Mysterious Comet Will Cause a Rare ‘Unicorn’ Meteor Storm This Week

Pablo Tucker
November 21, 2019

Two leading meteor scientists are forecasting that a rare outburst from the alpha Monocertoid meteor will treat stargazers to a flurry of shooting stars this week. By comparison, 20 meteors per hour were visible during last month's Orionid meteor shower. The exact time of the outburst has been calculated to 10:50 p.m. (CT) and will only last for 40 minutes.

For the best view, try to get away from bright city lights and find a spot that is a bit elevated.
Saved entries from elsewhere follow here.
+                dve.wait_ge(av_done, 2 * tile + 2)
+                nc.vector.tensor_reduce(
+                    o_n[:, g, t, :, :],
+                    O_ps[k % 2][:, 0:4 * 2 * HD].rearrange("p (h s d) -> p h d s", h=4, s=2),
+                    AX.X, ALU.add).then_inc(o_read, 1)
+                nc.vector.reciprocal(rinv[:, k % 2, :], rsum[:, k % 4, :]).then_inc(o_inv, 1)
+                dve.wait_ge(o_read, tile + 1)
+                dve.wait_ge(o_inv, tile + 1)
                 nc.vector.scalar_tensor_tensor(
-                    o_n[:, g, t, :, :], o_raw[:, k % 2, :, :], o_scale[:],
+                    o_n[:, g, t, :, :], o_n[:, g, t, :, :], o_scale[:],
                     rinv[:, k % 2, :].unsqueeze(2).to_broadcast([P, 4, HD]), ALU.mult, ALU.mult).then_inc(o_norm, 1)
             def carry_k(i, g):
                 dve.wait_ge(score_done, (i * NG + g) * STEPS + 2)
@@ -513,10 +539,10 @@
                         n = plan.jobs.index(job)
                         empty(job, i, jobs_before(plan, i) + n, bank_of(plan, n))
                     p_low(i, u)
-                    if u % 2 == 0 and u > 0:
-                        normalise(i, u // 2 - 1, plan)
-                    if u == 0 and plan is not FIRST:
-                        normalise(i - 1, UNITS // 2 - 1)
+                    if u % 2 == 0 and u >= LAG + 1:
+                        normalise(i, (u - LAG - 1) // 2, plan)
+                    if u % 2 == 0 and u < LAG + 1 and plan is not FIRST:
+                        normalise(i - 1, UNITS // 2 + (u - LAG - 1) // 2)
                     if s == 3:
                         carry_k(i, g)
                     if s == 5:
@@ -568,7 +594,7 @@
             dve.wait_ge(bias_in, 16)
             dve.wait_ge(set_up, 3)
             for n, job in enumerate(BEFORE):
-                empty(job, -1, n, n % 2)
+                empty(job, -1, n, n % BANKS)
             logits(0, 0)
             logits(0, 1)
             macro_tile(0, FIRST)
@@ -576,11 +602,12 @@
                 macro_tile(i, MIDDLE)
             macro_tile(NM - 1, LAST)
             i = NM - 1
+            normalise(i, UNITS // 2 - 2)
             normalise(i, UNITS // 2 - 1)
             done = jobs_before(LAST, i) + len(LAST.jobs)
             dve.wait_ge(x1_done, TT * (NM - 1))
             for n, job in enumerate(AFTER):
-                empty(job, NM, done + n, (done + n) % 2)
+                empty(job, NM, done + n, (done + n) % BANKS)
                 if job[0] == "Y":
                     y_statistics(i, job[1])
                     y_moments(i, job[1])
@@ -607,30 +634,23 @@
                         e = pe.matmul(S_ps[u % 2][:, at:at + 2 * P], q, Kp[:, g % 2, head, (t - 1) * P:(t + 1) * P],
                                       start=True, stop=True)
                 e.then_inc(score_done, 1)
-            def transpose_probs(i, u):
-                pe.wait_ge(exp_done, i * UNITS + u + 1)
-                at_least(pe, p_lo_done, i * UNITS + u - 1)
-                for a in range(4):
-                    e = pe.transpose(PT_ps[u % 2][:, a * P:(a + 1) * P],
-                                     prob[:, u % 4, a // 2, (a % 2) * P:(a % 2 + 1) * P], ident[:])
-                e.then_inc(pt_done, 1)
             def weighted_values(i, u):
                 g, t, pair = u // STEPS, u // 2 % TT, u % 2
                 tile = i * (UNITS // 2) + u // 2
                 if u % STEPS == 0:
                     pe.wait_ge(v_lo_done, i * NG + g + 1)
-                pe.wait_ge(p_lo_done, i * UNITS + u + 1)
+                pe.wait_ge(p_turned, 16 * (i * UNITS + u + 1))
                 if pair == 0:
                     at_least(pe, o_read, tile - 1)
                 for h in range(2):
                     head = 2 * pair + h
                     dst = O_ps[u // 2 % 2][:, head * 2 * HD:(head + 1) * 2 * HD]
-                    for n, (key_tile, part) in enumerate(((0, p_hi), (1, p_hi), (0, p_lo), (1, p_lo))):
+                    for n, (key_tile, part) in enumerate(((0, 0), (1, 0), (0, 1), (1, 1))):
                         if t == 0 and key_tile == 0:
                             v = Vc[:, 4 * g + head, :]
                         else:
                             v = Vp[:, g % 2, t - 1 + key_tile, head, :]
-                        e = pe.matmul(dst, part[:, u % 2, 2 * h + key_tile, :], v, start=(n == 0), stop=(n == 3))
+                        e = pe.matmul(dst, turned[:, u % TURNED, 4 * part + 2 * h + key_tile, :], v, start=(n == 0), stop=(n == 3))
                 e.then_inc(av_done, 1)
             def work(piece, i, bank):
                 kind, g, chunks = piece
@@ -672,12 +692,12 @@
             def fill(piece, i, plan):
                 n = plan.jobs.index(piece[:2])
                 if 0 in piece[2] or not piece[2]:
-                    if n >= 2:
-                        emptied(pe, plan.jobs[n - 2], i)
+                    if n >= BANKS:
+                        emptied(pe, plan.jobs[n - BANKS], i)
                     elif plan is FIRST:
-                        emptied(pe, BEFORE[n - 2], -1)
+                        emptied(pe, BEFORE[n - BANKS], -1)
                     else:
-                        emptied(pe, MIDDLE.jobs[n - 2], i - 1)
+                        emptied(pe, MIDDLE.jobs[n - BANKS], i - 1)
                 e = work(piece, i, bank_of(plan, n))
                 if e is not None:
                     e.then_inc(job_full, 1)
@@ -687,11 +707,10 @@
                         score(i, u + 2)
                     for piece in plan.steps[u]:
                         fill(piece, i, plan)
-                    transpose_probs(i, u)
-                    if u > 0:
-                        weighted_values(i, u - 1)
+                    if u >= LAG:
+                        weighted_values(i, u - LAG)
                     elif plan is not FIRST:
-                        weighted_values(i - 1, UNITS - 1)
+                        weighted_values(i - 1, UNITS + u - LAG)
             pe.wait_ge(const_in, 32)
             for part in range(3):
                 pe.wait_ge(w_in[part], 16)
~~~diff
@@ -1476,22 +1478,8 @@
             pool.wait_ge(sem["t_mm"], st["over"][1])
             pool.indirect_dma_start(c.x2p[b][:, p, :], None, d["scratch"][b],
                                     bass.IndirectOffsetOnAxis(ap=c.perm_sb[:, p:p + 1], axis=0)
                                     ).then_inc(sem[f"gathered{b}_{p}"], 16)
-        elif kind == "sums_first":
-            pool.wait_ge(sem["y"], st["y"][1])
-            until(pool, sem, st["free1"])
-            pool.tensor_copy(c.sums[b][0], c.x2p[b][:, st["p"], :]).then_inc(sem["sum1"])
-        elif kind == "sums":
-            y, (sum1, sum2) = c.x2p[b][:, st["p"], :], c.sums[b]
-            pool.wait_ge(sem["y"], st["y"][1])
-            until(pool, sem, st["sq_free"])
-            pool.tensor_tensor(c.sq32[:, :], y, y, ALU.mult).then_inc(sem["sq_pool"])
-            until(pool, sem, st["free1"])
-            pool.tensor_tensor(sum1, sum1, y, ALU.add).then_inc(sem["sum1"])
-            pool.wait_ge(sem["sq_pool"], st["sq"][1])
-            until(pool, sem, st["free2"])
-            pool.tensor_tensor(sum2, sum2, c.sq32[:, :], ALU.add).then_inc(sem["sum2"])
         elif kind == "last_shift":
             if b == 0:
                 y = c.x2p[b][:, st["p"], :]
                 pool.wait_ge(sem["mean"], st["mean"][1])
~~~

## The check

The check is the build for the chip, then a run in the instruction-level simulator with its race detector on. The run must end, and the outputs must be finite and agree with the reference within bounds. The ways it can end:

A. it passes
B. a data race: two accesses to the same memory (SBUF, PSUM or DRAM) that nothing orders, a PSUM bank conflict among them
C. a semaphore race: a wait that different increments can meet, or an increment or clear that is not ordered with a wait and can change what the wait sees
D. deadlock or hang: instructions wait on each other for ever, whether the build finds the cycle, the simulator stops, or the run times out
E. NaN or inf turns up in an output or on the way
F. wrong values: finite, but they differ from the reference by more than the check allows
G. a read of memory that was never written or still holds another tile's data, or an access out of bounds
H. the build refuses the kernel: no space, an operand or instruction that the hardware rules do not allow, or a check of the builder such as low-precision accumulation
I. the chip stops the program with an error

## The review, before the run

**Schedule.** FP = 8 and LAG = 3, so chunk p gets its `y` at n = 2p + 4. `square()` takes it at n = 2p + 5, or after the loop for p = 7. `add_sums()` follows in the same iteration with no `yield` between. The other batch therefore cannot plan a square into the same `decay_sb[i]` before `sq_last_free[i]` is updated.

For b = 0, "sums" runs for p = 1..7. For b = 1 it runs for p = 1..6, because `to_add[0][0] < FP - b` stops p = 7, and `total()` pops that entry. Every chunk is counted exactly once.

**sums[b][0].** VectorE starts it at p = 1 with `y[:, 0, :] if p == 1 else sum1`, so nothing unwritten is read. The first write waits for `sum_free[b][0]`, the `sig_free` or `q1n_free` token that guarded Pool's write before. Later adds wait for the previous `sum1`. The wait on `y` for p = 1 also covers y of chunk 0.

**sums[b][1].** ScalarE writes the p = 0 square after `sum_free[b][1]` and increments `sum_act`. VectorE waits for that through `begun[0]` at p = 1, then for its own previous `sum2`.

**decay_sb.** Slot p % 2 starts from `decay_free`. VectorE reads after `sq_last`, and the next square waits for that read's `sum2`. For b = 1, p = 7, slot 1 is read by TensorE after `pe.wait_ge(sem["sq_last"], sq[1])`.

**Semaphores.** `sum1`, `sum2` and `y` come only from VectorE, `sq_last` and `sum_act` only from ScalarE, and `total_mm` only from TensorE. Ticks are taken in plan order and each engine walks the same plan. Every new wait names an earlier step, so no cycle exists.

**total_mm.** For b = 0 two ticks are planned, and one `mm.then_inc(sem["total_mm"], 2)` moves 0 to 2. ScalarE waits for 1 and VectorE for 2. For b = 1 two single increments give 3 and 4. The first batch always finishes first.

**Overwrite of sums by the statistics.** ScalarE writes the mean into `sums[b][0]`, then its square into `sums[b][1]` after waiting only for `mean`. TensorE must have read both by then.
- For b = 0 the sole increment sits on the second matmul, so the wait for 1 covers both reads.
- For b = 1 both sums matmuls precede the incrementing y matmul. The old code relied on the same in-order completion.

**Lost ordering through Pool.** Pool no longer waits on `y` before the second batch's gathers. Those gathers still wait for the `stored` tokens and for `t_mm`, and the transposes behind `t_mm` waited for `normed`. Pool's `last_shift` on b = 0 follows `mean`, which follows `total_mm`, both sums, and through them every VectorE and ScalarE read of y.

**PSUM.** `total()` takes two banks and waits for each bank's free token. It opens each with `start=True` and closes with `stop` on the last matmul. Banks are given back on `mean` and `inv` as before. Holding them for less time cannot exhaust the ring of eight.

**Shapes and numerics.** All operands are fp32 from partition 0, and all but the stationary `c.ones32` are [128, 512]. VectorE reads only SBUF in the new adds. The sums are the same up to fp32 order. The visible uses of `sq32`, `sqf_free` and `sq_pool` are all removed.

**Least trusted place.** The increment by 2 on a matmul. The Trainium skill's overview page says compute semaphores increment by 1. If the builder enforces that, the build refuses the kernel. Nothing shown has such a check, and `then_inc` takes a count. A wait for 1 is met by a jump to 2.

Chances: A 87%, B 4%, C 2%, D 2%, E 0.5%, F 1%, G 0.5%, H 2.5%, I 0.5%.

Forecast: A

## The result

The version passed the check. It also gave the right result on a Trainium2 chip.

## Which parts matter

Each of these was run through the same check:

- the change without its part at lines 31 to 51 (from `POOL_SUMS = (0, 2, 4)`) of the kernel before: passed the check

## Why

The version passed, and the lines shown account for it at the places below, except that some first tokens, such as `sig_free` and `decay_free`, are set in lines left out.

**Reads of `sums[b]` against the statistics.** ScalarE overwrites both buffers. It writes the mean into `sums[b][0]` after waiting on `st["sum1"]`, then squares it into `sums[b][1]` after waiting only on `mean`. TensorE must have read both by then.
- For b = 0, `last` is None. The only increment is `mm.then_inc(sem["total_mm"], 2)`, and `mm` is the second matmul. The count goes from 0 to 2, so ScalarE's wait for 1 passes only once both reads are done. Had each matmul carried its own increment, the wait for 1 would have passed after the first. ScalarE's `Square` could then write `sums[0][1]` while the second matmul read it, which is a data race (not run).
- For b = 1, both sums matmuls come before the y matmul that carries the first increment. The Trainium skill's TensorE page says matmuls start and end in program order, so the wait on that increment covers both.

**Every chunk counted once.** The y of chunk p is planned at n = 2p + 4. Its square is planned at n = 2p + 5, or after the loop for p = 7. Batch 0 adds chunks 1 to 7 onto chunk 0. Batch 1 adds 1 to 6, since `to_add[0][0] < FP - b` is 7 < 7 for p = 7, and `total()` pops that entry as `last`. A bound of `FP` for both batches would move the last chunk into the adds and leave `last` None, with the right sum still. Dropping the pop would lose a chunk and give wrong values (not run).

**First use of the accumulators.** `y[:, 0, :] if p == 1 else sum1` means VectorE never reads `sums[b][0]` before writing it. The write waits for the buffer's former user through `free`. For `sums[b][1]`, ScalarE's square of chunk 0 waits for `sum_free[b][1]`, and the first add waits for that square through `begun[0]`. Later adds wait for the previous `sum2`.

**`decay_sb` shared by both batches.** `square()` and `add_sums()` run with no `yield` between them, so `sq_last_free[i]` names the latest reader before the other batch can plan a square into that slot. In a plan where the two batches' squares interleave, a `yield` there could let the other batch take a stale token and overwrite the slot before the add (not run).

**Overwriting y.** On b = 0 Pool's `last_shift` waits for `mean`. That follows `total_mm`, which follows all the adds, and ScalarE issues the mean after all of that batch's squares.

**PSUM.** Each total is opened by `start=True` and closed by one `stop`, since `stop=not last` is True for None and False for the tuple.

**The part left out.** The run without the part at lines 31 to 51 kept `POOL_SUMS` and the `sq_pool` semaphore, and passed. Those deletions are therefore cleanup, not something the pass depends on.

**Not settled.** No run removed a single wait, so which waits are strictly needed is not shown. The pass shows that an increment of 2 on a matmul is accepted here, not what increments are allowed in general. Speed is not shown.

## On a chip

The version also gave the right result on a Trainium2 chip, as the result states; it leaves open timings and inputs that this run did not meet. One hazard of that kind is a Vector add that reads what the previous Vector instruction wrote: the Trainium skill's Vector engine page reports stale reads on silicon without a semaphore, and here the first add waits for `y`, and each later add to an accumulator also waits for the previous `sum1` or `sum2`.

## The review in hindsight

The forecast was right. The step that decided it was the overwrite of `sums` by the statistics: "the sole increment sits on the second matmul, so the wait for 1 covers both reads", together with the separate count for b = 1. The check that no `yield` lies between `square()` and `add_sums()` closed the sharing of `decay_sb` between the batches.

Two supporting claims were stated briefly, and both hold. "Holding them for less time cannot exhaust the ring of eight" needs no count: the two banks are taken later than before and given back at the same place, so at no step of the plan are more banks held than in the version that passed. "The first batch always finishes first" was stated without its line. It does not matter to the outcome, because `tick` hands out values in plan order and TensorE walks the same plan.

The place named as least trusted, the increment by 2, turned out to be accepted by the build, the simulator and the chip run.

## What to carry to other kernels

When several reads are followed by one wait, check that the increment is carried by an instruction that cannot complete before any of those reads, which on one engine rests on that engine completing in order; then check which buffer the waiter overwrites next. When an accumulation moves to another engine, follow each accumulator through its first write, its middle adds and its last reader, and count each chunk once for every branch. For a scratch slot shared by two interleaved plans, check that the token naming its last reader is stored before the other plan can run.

The constellations of Orion the Hunter, top right, Canis Major, bottom left, and Monoceros, upper center left. Blue is good, red is not so good, and white means the radiant won't be above the horizon during the expected peak of the meteor shower. The rare meteor burst known as the alpha Monocerotids is set to potentially give a flashier than usual show like one that was seen 24 years ago.

And this is all happening amid the Leonid meteor shower that goes on through November, but which peaked last weekend.

During the 1995 outburst, the hourly rate of meteors hit around 400, and scientists are predicting that this week's show will produce something similar, with more than a handful of meteors blazing across the sky every minute.

Timing will be critical if you're looking to see the meteor shower. The large outbursts previously occurred in 1925, 1935, 1985 and 1995.

What to watch for: If you're on the U.S. East Coast or in Western Europe, it's worth keeping watch from a dark place at the appointed time.